Isso foi antes de o ex-prefeito Edvaldo Nogueira cair no colo de Laércio Oliveira e se endireitar de vez. Hoje, embora a cidade enfrente ainda os mesmíssimos desafios de outro tempo, os gestores de turno adotam fórmula diversa, sem desviar do mesmo objetivo.
Trata-se de martelar mera frase de efeito, contornar as complexidades do pensamento crítico.
Edvaldo Nogueira, todo mundo lembra, declarava na primeira oportunidade: Sob as suas asas, Aracaju teria se transformado na capital da qualidade de vida. Agora, Emília faz parecido, com o cuidado de poupar a questionável reserva cognitiva do próprio eleitorado. A cada nova assinatura, pouco importa a irrelevância do rito burocrático, a prefeita arremata, com a profundidade de uma coreografia do Tik Tok: É desse jeito!
A evolução faz pensar na síntese de Saramago.
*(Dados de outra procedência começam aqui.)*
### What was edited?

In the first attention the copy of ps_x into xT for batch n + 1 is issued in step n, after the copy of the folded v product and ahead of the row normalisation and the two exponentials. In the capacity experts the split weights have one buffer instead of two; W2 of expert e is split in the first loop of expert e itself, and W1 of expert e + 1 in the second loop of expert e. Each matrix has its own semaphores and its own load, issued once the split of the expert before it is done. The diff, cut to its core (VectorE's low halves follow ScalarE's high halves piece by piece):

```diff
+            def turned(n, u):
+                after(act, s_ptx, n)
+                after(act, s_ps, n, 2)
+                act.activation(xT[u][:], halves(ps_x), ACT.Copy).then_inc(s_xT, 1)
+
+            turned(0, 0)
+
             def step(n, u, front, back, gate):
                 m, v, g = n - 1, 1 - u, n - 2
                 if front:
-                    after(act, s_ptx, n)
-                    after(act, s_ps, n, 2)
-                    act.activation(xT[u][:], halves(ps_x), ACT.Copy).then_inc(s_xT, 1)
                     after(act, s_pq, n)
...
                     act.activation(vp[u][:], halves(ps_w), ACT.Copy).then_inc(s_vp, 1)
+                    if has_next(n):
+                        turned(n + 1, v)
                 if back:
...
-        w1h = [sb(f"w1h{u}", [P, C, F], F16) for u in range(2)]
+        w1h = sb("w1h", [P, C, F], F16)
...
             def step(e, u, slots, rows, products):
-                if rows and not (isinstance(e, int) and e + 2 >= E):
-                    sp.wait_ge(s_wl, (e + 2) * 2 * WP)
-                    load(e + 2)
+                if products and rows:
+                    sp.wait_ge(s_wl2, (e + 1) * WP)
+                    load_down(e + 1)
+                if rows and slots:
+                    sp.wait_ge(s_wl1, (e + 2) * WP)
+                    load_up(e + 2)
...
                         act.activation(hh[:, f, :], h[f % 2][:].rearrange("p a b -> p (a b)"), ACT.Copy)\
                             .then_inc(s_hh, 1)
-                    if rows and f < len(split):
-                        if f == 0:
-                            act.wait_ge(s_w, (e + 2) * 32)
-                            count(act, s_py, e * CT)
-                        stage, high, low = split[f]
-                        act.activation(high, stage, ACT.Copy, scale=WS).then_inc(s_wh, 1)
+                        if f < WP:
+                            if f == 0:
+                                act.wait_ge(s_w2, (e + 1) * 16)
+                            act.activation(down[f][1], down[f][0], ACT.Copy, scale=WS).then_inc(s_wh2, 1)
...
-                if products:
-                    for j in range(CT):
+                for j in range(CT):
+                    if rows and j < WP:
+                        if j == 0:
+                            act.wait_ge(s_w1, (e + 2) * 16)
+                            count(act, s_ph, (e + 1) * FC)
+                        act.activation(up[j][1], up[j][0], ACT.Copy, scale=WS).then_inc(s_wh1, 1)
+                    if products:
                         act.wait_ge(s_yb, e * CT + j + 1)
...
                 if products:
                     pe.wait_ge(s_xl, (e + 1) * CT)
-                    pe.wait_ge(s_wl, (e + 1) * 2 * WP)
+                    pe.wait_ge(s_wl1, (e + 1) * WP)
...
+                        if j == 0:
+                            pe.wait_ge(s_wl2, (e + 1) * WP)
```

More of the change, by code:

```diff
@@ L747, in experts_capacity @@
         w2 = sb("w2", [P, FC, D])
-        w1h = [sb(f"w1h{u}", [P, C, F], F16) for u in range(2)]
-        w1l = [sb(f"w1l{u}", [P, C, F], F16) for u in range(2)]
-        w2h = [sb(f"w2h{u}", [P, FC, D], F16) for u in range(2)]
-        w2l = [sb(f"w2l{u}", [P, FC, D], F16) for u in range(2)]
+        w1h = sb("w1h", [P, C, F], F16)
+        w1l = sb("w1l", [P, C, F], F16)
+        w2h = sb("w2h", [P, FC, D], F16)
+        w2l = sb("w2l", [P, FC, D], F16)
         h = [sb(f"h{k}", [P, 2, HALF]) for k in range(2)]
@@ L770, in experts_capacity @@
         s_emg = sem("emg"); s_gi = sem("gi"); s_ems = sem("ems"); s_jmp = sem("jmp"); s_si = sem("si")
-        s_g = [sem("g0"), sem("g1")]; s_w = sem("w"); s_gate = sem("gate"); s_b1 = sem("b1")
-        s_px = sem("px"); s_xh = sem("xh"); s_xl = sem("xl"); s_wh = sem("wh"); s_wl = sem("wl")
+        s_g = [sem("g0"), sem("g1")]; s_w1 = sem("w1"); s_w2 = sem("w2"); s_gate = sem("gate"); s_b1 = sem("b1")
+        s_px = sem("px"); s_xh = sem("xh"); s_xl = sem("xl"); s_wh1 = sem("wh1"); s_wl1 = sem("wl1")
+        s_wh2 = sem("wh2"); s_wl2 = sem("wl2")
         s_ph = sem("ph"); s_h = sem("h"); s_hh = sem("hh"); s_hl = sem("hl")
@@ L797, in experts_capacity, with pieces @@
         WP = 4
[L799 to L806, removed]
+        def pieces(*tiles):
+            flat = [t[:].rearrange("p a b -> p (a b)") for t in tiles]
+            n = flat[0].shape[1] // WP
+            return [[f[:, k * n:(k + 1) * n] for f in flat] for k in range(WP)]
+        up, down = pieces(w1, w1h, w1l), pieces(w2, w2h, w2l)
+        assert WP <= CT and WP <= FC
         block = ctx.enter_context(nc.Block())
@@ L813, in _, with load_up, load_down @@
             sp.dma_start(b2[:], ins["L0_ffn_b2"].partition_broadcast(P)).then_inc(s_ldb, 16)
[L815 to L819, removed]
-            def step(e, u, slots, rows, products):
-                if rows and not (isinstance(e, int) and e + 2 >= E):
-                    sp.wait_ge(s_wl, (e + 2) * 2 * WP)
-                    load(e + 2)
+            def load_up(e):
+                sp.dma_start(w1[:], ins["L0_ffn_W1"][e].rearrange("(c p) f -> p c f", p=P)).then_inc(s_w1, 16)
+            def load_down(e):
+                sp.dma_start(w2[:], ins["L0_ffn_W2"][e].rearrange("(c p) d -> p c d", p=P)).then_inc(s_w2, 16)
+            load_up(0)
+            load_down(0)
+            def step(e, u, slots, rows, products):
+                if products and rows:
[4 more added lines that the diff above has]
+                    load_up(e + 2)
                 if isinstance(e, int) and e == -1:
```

Avesso aos 144 caracteres do Twitter, alardeados pelos entusiastas de então como a última fronteira do pensamento, o escritor português foi direto ao ponto, sem fazer economia de lucidez: De degrau em degrau, ele constatou, espantado, descemos ao grunhido.
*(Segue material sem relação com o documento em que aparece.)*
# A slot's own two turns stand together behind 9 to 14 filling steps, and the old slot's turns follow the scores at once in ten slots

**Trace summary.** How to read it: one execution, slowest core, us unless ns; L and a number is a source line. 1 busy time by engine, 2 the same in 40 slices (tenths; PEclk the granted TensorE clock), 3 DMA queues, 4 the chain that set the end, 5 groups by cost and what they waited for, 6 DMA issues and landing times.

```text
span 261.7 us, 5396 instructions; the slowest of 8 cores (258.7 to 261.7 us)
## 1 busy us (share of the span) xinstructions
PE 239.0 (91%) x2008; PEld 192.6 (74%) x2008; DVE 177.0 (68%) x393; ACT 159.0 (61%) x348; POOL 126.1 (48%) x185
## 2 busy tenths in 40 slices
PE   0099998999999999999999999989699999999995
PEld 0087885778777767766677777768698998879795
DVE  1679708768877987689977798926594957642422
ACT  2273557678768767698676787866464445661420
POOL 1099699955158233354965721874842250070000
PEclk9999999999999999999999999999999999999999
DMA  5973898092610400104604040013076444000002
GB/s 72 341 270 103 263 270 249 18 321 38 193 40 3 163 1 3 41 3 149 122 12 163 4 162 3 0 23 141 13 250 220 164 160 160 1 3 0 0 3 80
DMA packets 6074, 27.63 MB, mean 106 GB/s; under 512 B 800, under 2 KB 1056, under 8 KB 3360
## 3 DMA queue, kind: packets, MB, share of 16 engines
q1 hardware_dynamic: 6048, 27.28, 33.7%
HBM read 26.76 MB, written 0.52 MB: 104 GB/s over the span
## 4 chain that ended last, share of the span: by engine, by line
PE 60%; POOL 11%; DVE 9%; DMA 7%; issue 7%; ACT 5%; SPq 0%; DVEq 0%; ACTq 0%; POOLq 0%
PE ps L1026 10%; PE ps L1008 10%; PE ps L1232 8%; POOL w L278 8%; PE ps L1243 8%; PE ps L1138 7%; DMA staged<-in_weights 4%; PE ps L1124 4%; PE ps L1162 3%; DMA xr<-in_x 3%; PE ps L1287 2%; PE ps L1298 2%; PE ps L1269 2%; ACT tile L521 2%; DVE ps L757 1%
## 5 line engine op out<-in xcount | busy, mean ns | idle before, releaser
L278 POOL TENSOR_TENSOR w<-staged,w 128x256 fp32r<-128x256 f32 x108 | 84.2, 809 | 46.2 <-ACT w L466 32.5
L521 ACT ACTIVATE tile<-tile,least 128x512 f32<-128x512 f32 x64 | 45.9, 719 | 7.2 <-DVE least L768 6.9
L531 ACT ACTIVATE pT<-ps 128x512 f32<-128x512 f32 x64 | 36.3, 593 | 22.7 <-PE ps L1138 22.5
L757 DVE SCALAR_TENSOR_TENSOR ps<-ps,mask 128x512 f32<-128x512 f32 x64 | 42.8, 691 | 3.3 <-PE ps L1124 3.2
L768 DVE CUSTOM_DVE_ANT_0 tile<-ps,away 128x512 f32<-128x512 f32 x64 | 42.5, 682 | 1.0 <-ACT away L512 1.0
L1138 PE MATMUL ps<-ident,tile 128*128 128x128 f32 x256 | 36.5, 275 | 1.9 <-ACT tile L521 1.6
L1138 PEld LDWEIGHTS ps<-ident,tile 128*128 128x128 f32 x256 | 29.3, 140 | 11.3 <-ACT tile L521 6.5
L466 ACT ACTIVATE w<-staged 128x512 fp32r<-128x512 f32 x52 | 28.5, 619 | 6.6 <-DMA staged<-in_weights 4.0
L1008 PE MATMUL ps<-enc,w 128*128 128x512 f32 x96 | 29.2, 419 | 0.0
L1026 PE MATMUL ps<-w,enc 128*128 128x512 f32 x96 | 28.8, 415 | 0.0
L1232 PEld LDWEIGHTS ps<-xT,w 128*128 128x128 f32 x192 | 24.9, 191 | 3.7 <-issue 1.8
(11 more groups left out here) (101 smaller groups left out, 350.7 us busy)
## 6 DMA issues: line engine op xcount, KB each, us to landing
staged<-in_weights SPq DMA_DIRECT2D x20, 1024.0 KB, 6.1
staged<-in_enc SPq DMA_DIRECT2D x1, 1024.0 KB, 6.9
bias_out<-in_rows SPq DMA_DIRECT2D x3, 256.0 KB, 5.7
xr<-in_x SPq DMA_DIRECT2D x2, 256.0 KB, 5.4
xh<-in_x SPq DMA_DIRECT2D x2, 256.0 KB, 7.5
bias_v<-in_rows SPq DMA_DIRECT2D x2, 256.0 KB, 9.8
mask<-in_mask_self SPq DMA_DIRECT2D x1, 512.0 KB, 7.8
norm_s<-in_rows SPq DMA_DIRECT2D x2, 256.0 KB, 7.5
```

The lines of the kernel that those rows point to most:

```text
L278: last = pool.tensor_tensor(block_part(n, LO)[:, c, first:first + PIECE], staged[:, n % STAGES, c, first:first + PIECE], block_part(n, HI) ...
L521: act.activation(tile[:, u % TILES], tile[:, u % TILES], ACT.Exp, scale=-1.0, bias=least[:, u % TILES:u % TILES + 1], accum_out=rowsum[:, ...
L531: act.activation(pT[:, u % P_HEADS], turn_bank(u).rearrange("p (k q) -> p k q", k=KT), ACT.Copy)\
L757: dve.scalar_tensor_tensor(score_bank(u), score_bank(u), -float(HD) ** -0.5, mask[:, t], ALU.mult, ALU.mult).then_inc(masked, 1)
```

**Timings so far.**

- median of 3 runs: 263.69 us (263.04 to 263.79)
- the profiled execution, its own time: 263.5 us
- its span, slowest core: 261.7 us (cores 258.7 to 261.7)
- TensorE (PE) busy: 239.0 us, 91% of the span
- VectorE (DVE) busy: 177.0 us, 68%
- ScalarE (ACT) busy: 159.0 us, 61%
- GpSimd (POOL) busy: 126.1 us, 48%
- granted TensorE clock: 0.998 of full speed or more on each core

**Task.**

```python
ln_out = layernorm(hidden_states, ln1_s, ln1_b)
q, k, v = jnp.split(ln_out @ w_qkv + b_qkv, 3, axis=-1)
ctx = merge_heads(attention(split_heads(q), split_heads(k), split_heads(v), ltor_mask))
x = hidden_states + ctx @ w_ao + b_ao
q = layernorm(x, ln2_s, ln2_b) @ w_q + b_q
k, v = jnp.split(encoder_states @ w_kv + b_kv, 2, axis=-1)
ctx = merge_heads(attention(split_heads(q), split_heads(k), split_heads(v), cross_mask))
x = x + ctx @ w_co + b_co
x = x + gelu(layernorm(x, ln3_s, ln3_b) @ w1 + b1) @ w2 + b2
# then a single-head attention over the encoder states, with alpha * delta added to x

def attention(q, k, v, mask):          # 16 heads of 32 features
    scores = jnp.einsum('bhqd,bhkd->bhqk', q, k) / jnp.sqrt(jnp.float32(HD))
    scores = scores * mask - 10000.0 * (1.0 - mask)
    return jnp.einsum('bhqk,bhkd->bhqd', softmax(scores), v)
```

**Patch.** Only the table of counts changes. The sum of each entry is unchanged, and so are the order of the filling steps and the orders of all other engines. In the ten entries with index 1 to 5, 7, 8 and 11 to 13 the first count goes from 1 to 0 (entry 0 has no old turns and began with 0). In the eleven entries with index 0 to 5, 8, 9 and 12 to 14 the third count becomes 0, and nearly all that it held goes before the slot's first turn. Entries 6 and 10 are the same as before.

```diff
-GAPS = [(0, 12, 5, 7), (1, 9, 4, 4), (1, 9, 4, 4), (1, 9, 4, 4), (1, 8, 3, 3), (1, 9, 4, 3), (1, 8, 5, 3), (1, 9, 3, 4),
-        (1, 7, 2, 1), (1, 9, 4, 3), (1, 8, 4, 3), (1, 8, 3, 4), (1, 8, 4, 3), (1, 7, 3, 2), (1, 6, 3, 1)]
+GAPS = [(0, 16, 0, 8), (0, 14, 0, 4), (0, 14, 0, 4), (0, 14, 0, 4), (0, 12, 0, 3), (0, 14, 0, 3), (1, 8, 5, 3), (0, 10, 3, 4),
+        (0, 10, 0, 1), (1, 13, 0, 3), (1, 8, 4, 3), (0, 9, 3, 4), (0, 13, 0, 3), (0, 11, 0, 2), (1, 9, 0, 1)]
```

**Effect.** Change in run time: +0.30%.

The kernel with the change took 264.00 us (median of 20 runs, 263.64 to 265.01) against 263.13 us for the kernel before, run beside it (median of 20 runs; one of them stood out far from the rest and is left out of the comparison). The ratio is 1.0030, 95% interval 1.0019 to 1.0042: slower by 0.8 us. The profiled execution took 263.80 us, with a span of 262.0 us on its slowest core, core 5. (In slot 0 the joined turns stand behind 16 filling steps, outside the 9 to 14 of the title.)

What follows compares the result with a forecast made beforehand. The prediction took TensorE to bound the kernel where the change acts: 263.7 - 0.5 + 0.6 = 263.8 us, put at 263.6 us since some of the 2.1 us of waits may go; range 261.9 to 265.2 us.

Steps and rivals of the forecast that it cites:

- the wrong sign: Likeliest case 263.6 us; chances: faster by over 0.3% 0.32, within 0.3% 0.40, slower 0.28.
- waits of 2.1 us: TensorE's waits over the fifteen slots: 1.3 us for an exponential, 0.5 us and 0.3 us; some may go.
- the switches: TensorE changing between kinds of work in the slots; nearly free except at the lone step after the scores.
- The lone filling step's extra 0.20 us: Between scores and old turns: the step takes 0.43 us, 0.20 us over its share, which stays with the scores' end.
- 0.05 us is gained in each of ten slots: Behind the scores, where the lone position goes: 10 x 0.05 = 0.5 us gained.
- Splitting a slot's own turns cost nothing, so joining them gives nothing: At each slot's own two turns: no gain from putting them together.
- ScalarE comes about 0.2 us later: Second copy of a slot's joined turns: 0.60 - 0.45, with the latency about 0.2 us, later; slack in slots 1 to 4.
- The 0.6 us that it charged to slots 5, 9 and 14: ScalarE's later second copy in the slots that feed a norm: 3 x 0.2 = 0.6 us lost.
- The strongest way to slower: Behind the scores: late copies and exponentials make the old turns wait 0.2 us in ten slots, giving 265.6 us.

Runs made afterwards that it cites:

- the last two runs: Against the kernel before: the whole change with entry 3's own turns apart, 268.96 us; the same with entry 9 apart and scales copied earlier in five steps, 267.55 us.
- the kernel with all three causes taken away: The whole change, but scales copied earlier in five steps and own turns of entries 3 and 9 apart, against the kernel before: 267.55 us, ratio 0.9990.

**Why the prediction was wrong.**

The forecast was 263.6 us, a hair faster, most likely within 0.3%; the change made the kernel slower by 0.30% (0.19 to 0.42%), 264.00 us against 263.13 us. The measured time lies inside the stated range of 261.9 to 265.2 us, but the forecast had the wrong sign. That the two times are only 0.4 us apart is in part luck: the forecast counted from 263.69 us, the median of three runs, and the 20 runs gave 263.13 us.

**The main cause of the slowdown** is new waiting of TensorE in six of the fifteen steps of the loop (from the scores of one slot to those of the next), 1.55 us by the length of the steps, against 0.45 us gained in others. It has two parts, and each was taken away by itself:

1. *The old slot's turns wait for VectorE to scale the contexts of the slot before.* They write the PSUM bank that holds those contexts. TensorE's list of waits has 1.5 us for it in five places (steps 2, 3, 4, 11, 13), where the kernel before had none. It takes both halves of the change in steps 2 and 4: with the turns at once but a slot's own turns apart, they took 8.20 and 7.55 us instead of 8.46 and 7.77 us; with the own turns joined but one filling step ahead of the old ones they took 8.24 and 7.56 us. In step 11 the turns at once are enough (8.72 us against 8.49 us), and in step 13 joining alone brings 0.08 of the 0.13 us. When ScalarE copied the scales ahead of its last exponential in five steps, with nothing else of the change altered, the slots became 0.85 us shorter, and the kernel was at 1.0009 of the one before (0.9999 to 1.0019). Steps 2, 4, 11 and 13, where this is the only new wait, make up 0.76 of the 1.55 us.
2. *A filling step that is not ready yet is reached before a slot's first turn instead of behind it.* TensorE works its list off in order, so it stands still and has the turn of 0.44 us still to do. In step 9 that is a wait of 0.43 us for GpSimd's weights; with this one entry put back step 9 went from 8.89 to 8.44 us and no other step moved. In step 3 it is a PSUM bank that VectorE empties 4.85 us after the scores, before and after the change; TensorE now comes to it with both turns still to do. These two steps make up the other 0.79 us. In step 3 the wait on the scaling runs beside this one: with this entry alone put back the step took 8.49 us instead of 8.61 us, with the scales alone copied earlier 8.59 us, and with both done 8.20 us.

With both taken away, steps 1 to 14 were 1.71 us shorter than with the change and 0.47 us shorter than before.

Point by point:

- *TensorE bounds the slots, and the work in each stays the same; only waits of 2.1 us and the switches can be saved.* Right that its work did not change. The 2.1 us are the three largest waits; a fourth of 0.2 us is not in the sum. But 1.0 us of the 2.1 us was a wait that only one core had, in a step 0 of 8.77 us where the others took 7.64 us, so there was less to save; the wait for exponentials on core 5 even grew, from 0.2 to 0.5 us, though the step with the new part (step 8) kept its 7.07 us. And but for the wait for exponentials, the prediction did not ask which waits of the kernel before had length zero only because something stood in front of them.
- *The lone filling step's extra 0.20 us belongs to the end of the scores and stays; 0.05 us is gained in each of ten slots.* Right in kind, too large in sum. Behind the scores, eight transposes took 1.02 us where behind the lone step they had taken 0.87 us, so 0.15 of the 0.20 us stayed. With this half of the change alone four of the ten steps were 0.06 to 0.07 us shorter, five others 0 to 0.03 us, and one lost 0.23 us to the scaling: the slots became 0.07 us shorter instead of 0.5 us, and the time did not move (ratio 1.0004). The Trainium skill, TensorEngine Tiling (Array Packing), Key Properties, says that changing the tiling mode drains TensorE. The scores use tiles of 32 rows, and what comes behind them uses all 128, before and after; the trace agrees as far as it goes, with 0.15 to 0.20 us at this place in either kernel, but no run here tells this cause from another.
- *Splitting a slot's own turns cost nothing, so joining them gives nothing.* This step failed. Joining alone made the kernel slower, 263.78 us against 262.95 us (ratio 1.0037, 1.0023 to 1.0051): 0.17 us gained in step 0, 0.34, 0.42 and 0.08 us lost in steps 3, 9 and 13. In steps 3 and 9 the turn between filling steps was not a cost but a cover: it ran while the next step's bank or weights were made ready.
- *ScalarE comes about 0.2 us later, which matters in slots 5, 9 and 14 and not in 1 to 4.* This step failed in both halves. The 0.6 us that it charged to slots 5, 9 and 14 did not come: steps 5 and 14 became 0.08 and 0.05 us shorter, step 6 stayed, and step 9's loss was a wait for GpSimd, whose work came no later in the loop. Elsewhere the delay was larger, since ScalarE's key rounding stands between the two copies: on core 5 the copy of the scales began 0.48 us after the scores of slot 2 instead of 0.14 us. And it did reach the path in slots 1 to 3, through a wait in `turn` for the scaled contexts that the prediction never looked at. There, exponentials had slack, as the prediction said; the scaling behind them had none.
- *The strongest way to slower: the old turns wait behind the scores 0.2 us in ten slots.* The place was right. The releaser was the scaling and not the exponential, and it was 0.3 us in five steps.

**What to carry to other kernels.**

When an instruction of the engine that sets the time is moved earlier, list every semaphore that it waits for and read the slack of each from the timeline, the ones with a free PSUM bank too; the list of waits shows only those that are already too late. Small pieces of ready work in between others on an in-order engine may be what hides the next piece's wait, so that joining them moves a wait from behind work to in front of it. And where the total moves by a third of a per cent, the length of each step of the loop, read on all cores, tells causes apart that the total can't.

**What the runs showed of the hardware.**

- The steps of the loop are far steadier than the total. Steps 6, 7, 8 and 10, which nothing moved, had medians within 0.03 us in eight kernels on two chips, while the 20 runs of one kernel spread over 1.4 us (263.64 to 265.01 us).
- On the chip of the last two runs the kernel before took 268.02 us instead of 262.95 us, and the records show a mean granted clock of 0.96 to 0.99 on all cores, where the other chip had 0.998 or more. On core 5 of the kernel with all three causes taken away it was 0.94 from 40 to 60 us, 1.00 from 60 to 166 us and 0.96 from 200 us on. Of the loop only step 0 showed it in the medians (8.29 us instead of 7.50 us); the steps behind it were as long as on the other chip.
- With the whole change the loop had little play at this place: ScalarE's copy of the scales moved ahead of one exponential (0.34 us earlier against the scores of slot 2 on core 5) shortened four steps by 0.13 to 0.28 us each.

IPS – Aracaju alcançou a 3ª melhor colocação entre as capitais do Nordeste e a 14ª posição no ranking nacional do Índice de Progresso Social (IPS) Brasil 2026. No cenário estadual, Sergipe aparece na 12ª colocação nacional, em levantamento que avaliou os indicadores sociais e ambientais dos 5.570 municípios brasileiros e dos 26 estados, além do Distrito Federal.
O IPS Brasil utiliza dados públicos oficiais de instituições como DataSUS, IBGE, Inep e MapBiomas para compor o índice. O objetivo do estudo é oferecer uma visão ampla sobre a qualidade de vida da população brasileira, considerando não apenas indicadores econômicos, mas também aspectos sociais e ambientais.